Carmine narrowed his eyes. “What were you doing, bribing your way out of trouble?”
“More like settling things before they tie the knot on my noose.”
“That bad?” They may not have been close over the years, but Carmine didn’t like the thought of losing his father.
“Yes, it’s that bad, son,” Vincent said. “We used to be able to talk our way out of anything, but our power has even less influence than our money these days.”
Curious about his father’s bitterness, Carmine took a seat without waiting to be invited. “Can I ask you something?”
Vincent leaned back in his chair. “Sure.”
“Do you regret getting involved?”
“Yes . . . and no. I’ve made plenty of mistakes, and those I do regret, but taking the oath for your mother . . . I can’t regret that. I wish I wouldn’t have had to, but I did. And I’d do it again.” Vincent paused. “You know, I was furious when I found out what you’d done, and as much as I still hate it, I get it, son. It’s genetic, I guess—ingrained in your DNA. You would’ve sacrificed for her eventually, someway, somehow. You are your mother’s child, after all.”

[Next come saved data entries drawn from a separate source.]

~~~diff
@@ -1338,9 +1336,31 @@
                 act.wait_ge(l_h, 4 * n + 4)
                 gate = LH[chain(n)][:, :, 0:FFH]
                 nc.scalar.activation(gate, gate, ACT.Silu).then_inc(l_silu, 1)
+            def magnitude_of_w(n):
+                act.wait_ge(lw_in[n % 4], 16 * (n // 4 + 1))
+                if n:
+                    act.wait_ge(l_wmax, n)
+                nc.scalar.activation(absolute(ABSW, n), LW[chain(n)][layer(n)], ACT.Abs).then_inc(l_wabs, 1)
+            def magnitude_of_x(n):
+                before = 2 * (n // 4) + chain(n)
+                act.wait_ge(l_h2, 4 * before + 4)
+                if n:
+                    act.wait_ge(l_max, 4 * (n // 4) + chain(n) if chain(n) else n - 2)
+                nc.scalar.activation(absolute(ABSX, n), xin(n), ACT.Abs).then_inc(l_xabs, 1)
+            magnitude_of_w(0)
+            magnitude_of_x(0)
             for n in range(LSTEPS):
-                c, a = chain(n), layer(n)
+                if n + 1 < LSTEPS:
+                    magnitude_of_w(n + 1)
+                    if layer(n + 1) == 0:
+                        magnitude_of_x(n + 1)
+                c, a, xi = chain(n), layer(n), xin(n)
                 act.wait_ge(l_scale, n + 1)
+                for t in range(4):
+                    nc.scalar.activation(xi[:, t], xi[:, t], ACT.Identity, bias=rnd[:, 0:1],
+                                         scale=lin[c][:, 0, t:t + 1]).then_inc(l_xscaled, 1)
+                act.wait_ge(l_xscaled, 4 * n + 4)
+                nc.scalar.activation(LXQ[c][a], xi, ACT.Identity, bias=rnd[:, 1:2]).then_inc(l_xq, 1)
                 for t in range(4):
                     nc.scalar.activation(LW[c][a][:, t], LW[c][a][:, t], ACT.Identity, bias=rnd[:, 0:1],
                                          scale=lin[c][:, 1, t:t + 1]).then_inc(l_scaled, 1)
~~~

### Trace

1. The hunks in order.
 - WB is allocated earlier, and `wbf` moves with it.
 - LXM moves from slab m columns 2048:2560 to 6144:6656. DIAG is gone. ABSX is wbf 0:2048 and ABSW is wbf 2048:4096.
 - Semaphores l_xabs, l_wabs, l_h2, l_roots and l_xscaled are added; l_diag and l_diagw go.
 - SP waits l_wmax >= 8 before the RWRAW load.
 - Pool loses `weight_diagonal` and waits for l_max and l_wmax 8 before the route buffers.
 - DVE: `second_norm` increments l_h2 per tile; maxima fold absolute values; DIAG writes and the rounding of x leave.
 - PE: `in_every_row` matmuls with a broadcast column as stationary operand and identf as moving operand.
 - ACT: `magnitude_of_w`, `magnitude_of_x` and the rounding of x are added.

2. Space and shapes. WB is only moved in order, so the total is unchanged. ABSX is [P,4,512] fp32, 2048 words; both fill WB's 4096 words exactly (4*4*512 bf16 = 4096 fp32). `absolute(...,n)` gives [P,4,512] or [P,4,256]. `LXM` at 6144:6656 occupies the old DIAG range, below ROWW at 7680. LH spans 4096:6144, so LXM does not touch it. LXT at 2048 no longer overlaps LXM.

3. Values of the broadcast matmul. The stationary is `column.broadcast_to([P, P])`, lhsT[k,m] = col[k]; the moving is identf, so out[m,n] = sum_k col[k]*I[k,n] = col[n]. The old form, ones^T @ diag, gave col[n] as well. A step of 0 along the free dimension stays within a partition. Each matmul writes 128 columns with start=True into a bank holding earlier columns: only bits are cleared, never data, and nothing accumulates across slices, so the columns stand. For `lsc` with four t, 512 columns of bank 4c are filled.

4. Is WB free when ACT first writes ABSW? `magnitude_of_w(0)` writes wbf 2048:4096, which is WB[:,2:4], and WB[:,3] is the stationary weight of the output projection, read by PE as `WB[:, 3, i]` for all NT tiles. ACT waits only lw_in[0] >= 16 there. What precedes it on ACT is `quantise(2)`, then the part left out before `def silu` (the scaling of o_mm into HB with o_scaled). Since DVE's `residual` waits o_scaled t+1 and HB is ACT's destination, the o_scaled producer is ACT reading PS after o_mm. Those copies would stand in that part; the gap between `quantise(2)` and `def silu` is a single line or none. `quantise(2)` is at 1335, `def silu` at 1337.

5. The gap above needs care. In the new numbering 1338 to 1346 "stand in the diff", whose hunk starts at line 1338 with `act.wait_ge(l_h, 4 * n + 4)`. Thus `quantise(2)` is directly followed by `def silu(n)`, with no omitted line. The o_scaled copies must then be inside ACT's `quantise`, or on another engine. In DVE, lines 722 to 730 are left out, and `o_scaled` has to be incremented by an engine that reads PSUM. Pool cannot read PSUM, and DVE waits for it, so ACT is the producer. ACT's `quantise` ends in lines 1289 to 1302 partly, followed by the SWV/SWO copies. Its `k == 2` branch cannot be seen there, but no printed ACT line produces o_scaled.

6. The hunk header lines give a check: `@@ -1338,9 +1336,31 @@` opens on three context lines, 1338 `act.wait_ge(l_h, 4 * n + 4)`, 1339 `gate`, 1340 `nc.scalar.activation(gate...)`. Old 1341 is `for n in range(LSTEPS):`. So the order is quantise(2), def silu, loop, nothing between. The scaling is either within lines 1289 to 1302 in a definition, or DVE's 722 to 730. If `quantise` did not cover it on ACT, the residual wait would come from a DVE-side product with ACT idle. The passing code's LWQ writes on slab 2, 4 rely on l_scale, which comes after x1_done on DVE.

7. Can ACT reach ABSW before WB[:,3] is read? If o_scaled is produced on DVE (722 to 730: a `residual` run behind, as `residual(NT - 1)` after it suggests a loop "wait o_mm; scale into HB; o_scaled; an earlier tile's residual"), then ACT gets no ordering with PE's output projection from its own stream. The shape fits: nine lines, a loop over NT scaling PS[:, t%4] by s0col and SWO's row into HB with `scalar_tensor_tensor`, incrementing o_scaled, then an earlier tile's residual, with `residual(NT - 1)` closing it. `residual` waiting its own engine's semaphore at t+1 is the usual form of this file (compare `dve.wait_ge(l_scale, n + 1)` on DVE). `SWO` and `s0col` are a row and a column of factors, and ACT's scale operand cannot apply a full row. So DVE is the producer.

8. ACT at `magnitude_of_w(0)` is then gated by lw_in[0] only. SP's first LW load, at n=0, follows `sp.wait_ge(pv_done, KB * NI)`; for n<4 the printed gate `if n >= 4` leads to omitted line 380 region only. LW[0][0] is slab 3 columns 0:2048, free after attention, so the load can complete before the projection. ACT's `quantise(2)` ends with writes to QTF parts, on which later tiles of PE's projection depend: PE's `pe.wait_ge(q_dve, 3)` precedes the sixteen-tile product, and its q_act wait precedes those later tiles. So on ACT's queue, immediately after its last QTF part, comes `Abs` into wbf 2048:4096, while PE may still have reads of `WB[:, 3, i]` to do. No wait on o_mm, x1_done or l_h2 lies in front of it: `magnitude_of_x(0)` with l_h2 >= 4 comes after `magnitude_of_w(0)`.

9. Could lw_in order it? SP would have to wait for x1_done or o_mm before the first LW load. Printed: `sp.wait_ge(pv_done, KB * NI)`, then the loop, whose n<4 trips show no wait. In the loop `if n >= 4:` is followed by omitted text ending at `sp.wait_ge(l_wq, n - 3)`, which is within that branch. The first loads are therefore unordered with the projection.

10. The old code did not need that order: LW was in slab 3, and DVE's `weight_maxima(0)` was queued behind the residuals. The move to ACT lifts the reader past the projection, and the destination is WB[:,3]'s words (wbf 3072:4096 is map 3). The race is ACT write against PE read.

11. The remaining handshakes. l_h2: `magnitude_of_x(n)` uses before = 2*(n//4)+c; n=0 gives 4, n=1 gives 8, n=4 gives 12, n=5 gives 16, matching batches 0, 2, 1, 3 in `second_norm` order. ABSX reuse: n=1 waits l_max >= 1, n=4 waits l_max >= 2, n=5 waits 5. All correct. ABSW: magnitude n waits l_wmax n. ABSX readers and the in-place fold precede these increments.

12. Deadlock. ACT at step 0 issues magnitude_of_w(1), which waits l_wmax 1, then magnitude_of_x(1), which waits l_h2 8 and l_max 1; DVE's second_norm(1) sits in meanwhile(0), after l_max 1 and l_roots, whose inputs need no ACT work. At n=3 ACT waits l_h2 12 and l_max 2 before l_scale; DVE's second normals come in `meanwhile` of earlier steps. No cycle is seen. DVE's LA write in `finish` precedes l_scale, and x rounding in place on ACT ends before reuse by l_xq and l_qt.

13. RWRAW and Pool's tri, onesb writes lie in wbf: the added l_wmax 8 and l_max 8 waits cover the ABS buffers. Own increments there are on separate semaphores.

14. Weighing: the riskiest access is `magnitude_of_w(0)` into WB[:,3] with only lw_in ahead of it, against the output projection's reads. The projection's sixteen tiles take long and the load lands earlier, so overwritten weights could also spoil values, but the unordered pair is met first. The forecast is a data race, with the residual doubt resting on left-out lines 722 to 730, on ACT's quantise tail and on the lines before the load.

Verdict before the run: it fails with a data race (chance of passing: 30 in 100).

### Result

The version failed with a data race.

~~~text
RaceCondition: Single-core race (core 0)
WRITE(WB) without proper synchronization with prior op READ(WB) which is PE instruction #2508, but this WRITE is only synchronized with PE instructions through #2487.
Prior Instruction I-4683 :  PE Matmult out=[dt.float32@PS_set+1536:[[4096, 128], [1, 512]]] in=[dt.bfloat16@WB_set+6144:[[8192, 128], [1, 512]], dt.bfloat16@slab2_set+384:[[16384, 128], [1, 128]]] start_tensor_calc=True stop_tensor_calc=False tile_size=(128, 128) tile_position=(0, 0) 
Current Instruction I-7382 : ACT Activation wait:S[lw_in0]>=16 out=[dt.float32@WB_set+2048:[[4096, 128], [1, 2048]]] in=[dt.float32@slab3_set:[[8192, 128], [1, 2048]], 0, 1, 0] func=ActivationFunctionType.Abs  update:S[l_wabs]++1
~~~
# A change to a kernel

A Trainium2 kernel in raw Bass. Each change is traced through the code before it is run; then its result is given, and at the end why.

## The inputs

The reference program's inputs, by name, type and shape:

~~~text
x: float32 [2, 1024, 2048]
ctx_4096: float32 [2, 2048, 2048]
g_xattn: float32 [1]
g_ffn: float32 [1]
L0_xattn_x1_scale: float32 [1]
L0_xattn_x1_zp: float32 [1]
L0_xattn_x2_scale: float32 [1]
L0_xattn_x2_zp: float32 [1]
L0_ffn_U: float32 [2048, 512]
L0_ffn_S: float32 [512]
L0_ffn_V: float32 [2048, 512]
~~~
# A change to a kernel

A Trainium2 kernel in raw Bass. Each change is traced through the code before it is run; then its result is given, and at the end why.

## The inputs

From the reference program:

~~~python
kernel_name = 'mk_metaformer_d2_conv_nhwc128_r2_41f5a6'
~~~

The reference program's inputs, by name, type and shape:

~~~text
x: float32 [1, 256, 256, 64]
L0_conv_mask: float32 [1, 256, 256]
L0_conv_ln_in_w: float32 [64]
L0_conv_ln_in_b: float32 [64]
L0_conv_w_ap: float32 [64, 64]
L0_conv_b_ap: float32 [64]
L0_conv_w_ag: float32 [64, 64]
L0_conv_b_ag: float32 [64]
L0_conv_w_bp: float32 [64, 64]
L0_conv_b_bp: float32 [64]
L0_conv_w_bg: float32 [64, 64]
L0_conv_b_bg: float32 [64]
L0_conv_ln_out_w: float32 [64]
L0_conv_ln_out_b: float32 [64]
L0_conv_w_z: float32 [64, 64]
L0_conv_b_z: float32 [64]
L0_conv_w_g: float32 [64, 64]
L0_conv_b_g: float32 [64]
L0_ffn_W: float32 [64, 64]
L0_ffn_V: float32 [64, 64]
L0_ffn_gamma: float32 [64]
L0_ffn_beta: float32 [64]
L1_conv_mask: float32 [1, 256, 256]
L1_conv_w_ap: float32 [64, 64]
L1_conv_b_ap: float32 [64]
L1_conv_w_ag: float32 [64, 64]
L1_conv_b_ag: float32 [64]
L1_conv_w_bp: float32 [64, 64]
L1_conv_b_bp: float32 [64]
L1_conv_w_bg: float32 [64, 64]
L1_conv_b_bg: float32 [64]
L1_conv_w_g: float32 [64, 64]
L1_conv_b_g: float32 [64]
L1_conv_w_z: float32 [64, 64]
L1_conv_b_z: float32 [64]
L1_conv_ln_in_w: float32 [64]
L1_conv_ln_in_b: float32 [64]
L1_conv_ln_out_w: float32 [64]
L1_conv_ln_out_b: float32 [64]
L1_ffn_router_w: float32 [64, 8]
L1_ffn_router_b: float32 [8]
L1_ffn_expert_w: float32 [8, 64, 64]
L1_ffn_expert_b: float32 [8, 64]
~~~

“I’m apparently yours, too.”
Vincent smiled sympathetically. “Is there a reason you asked? Are you regretting—?”
“No way,” Carmine said. “It’s just, Christ . . . I know it was necessary, but I feel like I fucked everything up by doing it.”
“I felt that way, too,” Vincent said. “I initiated to free your mother, and all I did was take her from one dangerous world to another. It was dressed up pretty and called another name, but it wasn’t much different. Your mother never got a chance to live a life where no one knew her . . . where no one knew what she’d been. She never got to invent herself.”